Tentu saja mengubah sistem politik hanyalah awal, tugas sebenarnya adalah membuat demokrasi ekonomi terjadi, agar cita-cita berdirinya Negara ini sungguh terjadi; kesejahteraan seluruh rakyat dan mencerdaskan kehidupan bangsa.
Ini pastinya agenda besar dan agenda besar membutuhkan upaya keras. Tapi YLBHI tidak pernah bermaksud berjalan sendiri, tidak di depan, tidak di belakang. Orang hukum atau pengacara bukan penonton di pinggiran yang baru datang setelah masalah terjadi. YLBHI akan dan harus berjalan bersama rakyat. Ini bukan agenda orang per orang, ini agenda kita bersama.
Masalahnya tinggal satu saja, bagaimana membuat sebagian besar orang bergerak. Seperti yang dikatakan Indonesia Raya, bangunlah jiwanya, bangunlah raganya. Raga hanya digerakkan oleh jiwa yang bangkit. Dan di masa kini hal ini susah-susah gampang. Mudah karena media sosial mampu menyebarkan pesan dalam waktu detik ke ribuan orang. Tapi sulit karena semua merebut ruang itu dan perebutan ini tidak netral. Ada yang dibiayai anggaran besar, memiliki kakak pembina, memanfaatkan kekuasaan dll, yang benar jadi salah, yang salah jadi pahlawan. Oleh karena itu sudah saatnya kita kembali ke masyarakat, memperkuat rakyat. Memperkuat negara telah nyata menjadi taktik yang bangkrut.

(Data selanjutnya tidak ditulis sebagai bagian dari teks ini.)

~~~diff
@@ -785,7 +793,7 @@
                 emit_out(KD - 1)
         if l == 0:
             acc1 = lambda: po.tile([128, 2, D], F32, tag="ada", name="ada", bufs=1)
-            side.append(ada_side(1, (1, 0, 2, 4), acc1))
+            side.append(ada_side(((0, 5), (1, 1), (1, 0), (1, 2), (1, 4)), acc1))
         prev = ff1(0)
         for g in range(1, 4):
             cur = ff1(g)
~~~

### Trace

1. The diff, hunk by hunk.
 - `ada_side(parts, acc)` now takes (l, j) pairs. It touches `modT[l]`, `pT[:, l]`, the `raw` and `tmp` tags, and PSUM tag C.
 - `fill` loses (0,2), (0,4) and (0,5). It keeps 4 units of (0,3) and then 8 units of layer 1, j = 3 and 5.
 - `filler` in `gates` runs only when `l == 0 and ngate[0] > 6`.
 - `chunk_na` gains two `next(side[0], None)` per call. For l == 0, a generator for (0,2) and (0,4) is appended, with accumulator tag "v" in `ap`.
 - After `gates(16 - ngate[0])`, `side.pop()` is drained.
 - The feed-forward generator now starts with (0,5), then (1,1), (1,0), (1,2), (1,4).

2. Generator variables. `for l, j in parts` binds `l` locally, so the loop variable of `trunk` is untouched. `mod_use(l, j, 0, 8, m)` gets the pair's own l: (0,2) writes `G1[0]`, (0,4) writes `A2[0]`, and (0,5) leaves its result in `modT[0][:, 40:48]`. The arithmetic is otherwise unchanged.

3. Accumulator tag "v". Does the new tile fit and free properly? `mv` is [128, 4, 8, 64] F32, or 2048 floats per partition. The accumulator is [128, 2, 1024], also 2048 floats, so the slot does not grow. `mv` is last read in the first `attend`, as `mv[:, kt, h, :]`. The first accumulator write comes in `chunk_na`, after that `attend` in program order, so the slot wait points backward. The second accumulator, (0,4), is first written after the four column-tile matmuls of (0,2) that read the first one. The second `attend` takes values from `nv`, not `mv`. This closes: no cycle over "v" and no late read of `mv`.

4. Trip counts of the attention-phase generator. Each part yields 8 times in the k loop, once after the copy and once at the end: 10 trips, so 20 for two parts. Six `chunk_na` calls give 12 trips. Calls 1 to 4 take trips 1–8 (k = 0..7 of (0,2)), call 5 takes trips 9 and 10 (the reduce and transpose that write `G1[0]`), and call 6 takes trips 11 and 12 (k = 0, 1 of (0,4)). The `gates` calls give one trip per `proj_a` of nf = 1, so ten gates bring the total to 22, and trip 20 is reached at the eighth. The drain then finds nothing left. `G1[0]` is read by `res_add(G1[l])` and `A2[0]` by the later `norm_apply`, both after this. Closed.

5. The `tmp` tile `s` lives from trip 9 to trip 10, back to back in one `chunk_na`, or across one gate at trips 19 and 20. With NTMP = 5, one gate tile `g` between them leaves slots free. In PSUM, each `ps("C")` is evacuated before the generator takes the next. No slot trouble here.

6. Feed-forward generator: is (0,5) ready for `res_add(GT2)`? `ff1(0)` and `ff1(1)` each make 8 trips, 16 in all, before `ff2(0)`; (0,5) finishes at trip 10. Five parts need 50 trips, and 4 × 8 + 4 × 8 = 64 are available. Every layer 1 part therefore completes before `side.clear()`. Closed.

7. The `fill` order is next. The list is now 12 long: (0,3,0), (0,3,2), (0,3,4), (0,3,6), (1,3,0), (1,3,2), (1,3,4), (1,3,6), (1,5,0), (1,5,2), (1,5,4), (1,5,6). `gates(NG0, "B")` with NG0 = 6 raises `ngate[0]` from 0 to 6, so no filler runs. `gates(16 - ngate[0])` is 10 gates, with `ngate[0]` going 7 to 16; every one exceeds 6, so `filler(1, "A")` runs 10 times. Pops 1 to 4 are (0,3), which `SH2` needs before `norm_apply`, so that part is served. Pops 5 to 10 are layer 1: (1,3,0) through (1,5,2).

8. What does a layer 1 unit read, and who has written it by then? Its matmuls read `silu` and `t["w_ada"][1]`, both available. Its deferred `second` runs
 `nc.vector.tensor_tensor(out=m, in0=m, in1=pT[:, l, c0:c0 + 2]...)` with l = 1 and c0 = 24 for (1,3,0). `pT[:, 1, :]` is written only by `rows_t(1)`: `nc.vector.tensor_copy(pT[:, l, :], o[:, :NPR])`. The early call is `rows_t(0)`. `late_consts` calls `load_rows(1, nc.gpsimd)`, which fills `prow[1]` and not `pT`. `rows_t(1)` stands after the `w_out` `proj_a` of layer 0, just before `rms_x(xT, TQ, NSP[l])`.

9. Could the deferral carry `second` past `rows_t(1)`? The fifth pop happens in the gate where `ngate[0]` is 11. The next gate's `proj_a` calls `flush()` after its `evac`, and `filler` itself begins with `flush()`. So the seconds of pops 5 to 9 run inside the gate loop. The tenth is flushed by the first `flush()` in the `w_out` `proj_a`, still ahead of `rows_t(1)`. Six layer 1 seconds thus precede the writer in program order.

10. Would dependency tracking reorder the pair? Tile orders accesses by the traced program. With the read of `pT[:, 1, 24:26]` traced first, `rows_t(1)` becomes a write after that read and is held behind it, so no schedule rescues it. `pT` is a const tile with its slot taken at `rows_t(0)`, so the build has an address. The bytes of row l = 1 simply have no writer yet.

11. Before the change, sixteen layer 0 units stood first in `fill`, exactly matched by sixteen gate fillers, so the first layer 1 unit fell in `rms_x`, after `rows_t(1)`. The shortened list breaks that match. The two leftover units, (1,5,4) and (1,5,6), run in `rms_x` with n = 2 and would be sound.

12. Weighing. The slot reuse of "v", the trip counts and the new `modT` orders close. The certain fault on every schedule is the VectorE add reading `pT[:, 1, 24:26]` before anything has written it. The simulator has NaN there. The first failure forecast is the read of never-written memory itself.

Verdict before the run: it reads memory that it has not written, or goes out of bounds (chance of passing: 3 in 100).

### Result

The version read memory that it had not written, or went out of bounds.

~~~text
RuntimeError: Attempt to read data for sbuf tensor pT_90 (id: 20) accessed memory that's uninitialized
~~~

Saatnya kita menengok diri sendiri. Tidak ada orang korup yang berhak berteriak tentang anti korupsi. Karena itu dengan rendah hati kita harus selalu mengengok ke dalam, tidak boleh ada tempat untuk pelaku kekerasan seksual, orang yang korup, pembela penjahat kemanusiaan dll. Tetapi menjaga integritas tidak cukup. Semua orang tahu ini adalah jalan pedang. Karena itu kita selalu menjadikan LBH-YLBHI sebagai lembaga kader. Artinya siap memimpin dan dipimpin. Kita menjadi pemimpin bukan karena keinginan individual dan menundukkan diri kepada pemimpin yang kita pilih karena sadar kerja bersama selalu lebih baik dari kerja individual. Dalam jalan ini kerja bersama saja belum tentu menang, jadi mengapa kita harus bertengkar dengan sesama.
Pesan terakhir kami, perlakukan selalu kawan berbeda dari lawan. Dan apa yang kami maksud kawan bukan teman kongkow, teman sepermainan, teman sedaerah, teman satu sekolah, tapi teman seperjuangan. Apabila kita sering mengasihani orang yang kita anggap jahat, mengapa teman sendiri layak diperlakukan dengan kejam. Apabila kita memperlakukan teman seperjuangan seperti lawan, sesungguhnya ego kita masih dominan. Padahal dalam jalan ini, sesungguhnya kita, individu-individu mati, melebur, gerakan yang hidup. Karena itulah kita semua hadir…dan saling bertaut.